玉九思十分狼狈伸手接住,只觉手掌发麻,小臂都快折了,这要是真砸在脑门上,怕是不死也得傻。
看来王爷试探那位苏舅爷,怕是没试探出多少有用的东西来,不然也不至于到现在,还记着他那点儿荒唐事。
玉九思提着一口气,灰溜溜地进去,将乌木镇纸小心翼翼地摆在了桌案原来的位置,抢先制造话题道:“王爷,属下送凤舞姑娘回去的时候,瞧见苏姑娘了,您猜她怎么着了?”
瑞王坐在桌案后,又将乌木镇纸拿在手里把玩,阴恻恻道:“无关紧要的事情本王不想猜,之前让你去查接连几任漕司转运使免职被害之事,查得如何了?”

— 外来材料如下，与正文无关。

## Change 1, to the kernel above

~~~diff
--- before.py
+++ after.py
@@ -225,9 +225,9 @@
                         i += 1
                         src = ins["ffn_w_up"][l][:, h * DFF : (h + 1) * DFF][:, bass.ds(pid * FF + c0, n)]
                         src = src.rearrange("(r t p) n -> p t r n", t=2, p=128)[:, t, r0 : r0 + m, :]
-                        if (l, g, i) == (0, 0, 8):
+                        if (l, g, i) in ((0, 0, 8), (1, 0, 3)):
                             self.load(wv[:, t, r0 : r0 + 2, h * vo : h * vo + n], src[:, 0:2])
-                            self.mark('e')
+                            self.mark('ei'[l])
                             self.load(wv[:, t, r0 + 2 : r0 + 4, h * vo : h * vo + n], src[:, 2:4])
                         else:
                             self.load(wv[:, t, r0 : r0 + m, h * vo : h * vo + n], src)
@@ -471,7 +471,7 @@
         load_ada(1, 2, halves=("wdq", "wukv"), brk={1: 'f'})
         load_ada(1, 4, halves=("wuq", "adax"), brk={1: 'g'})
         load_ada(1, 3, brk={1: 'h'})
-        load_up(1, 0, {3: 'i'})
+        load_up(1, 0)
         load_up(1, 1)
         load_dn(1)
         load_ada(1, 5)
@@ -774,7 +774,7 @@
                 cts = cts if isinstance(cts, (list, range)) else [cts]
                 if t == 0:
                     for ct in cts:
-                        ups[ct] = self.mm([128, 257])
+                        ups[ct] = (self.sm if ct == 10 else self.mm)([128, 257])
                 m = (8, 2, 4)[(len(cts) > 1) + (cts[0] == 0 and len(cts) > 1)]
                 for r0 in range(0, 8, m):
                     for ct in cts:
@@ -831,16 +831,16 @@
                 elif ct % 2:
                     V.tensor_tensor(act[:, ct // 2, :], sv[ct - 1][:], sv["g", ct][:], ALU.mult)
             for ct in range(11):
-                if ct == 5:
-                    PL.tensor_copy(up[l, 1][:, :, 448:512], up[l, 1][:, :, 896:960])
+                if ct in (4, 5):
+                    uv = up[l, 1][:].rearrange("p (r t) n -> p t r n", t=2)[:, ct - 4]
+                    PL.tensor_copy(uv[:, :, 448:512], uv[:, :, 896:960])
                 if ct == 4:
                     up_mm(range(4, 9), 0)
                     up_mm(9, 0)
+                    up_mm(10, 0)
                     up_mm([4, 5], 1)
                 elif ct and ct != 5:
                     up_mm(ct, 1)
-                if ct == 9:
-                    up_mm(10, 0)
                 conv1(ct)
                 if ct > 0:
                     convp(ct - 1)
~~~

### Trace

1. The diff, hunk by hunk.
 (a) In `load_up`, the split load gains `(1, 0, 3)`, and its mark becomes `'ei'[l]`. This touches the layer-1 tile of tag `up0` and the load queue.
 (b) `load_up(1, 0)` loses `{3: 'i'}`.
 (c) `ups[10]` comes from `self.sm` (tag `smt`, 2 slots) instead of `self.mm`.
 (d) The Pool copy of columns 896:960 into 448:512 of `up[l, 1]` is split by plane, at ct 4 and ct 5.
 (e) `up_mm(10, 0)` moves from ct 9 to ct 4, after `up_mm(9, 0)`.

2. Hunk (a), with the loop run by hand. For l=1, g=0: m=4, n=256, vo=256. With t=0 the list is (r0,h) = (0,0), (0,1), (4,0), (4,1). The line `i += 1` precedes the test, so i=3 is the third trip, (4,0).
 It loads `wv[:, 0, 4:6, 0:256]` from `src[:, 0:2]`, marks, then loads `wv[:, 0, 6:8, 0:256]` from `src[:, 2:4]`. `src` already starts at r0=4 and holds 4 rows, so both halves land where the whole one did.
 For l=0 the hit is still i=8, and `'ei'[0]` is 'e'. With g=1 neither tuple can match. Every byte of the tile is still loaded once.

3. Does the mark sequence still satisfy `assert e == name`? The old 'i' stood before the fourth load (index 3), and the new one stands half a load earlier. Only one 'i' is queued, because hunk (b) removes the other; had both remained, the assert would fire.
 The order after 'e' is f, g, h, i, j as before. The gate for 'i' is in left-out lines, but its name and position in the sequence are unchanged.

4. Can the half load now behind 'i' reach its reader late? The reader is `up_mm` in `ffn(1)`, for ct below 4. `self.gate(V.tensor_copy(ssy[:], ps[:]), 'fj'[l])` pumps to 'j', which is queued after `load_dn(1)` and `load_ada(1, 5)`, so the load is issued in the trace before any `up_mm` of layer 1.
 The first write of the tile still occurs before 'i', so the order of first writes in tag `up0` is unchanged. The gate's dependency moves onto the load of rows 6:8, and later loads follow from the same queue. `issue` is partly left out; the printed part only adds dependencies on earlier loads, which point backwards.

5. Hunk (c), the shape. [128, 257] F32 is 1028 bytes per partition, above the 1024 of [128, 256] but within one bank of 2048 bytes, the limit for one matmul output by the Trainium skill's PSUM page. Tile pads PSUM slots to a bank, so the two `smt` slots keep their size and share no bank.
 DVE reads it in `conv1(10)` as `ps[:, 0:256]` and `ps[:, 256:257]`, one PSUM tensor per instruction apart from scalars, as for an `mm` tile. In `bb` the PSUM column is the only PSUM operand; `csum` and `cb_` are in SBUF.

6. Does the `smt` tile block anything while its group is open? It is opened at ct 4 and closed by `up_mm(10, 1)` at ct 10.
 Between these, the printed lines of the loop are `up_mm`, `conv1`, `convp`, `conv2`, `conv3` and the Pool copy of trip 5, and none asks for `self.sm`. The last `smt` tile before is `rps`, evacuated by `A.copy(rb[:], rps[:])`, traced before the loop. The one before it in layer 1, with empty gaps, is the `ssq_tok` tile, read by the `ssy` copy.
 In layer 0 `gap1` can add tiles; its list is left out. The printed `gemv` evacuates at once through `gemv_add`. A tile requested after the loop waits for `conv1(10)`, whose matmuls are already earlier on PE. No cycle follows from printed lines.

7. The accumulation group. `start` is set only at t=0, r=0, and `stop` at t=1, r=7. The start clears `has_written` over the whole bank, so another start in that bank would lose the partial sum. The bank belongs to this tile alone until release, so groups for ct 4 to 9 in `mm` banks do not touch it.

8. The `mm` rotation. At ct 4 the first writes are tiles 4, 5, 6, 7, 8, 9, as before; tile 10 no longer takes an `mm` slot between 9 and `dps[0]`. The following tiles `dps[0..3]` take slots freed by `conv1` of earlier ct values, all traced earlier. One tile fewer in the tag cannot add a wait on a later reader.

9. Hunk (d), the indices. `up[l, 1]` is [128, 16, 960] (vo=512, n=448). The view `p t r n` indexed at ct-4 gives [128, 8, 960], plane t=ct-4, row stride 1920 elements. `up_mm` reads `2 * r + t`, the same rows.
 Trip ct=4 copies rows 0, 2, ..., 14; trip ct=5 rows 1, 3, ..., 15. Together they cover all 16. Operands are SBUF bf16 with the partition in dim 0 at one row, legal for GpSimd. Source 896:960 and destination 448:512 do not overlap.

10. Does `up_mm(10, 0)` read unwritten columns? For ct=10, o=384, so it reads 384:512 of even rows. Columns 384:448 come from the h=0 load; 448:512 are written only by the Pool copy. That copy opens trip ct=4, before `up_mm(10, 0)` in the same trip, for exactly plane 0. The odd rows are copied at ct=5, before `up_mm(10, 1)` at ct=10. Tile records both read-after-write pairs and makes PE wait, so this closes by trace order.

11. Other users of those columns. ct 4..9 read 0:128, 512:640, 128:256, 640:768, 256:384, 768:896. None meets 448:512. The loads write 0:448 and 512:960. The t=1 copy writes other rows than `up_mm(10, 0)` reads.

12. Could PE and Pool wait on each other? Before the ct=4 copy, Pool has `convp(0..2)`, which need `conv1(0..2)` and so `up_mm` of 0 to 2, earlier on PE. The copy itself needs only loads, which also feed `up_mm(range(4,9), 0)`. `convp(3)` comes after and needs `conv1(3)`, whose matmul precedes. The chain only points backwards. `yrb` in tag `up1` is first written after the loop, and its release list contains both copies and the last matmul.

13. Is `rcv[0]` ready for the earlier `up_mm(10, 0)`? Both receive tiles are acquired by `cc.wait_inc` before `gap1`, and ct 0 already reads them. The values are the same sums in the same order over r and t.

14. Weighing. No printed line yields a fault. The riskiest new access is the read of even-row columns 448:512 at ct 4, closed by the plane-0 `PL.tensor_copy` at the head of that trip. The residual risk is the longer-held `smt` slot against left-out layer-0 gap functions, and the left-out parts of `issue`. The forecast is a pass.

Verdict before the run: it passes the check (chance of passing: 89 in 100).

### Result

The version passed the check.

玉九思听了这话,反倒是松了一口气,赶忙从旁边书柜里取出一摞履历册子,感慨道:“两江商帮势大,扎根抱团,利益往来之巨大,偏偏漕司又刚好卡在其咽喉之上,商人位卑却贪婪,十之四五的利润便能让其铤而走险,手段层出不穷,但凡有不同流合污者,说拉下马就敢拉下马……”

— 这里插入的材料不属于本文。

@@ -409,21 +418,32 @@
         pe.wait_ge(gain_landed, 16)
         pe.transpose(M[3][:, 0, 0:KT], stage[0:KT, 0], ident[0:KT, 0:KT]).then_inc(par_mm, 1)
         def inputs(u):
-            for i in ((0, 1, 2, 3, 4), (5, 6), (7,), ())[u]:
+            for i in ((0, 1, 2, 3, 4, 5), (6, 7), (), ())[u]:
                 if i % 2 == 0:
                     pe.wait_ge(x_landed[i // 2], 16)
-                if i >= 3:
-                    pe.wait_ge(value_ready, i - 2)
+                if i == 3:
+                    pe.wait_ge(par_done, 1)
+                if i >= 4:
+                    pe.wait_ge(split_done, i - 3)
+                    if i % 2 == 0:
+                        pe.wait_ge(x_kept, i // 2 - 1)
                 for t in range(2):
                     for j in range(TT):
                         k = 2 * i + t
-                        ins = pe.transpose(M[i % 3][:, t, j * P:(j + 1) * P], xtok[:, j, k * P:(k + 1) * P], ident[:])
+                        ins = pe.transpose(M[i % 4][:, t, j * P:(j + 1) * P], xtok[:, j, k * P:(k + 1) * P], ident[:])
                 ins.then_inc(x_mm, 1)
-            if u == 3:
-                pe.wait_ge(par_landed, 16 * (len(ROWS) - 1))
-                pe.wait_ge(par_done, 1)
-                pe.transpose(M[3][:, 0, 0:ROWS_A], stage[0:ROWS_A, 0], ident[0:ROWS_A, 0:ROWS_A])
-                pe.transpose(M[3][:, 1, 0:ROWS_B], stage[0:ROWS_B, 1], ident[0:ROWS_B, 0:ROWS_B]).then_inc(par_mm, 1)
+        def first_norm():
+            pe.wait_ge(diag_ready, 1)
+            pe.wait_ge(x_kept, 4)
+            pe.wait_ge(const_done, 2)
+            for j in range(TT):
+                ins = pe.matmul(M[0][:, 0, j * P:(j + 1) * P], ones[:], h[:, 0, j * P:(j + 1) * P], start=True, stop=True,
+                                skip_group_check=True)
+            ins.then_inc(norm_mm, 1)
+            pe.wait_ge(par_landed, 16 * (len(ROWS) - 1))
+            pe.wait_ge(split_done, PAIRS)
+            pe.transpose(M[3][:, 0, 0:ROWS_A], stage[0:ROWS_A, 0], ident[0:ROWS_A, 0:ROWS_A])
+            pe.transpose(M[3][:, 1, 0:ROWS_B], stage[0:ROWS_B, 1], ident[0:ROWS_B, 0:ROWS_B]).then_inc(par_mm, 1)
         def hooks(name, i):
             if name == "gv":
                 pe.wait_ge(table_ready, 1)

玉九思一本本翻开那册子,依次回禀道:“上一任漕司转运使纪宏昌乃二甲进士出身,后入督察院,素有廉洁奉公之清名,因此得太子殿下看重,任命其为江苏漕司转运使,前年上任,行事谨慎严苛,从不与商帮相往来,可却在今年年初时被人举报贪污了白银四十万两,证据确凿,如今人被关在京都刑部大牢,待案件审理清楚,怕是就连太子殿下也无法保他,抄家灭族倒不至于,但贬官流放估计是少不了的。”
柴珃问道:“既然行事谨慎严苛,又从不与商帮相往来,那又是如何贪污了四十万两白银,还证据确凿的?”
玉九思道:“属下正要说起此事因由。”
玉九思继续道:“那纪宏昌廉洁奉公、耿直清正是不假,可却极其爱好书画,江苏商帮投其所好,找了一些书画名师作托,将纪宏昌给捧得云里雾里,飘飘然然还真以为自己也是书画名家,有人花万金向他求一副字画,他竟然也允了,可不就入套了嘛。”
柴珃指尖转悠着乌木镇纸,不意外道:“人非草木,七情六欲,只要认真去找,总能找到突破口,倒也算是好手段。”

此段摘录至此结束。